Florida's Market Has Shifted — Here's What That Means for Your Offer

Something has changed in Florida real estate, and you can feel it. Homes that would have sold in a weekend two years ago are now sitting for months. List prices are getting cut. Sellers are calling buyers back. If you've been waiting for a moment to make a serious offer below asking, this is closer to that moment than Florida has seen since before the pandemic.

That doesn't mean the market is crashing — far from it. Most Florida metros are seeing modest price stability or slight declines, not collapse. What it means is that the leverage has rebalanced. Buyers can negotiate again. They can ask for repairs. They can offer below list and not get laughed out of the room. Understanding how home values have shifted across Florida is the foundation for writing an offer that actually saves you money — without losing the house.

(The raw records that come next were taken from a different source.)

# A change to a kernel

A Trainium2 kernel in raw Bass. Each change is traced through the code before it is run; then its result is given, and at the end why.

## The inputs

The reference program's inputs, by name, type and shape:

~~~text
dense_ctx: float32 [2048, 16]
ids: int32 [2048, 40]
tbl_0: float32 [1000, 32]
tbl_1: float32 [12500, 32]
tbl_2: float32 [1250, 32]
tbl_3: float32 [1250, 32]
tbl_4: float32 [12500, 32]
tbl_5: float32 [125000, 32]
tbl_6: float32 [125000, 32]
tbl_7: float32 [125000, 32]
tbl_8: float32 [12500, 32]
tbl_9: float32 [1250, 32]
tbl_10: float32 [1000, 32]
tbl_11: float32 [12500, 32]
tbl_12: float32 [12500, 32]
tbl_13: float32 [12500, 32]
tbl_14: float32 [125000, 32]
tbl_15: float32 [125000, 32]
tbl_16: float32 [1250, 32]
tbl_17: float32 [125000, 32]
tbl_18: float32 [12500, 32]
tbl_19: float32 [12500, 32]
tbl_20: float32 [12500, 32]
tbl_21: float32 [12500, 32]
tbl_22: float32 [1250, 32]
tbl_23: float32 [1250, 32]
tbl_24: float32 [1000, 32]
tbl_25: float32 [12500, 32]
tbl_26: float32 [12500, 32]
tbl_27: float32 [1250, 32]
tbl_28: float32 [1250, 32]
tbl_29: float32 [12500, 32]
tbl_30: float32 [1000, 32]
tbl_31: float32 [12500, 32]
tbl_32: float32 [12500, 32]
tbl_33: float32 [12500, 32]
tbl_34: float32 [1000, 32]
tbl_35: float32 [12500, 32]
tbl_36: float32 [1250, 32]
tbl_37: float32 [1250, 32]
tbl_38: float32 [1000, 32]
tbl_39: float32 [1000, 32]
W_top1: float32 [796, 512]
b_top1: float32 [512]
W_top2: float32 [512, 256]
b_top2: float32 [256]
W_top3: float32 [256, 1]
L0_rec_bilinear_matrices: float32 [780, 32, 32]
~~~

~95.4% Statewide sale-to-list ratio
4.5–4.8 Months of supply
77 days Median time on market
~69.5% Of listings cut price

Quick Start: Pick Your Path

Not every Florida buyer is in the same situation. Find the line below that matches the home you're looking at, then jump to the section it points to.

→ Home just listed (under 14 days)
Start at 2–4% below asking. Skip to the 3-Tier Framework section below.
→ Home sitting 30–60 days
Plan for 4–7% below asking with documented comps. Read the “When to Push Harder” paragraphs.
→ Stale listing (60+ days)
7–10% below asking is reasonable when justified. See the 3-Tier Framework and Common Mistakes.
→ South Florida coastal property or condo
Insurance and warrantability change the math. Jump to the Florida Carrying-Cost Overlay.

What “Soft Correction” Actually Looks Like in 2026 Florida

Direct answer: A soft correction is a market where prices drift modestly lower or stay flat while inventory expands and homes take longer to sell, without the distress sales that define a crash. Florida's 2026 market fits that picture.

Three numbers tell the story. The sale-to-list ratio — the percentage of asking price that homes actually close at — is sitting around 95% to 96% statewide. Anything under 98% signals sellers are taking less than they hoped for.

Months of supply — how long it would take to sell every active listing at the current pace — is hovering near 4.5 to 4.8 months. A balanced market is typically 5 to 6 months; above 6 is a true buyer's market. Florida is buyer-leaning, not buyer-dominated.

And days on market is averaging 71 to 82 days, with the median near 77. Two years ago that figure was closer to 30. The longer a home sits, the more room you have to negotiate. Rising inventory across Florida is shifting the negotiating table in measurable ways.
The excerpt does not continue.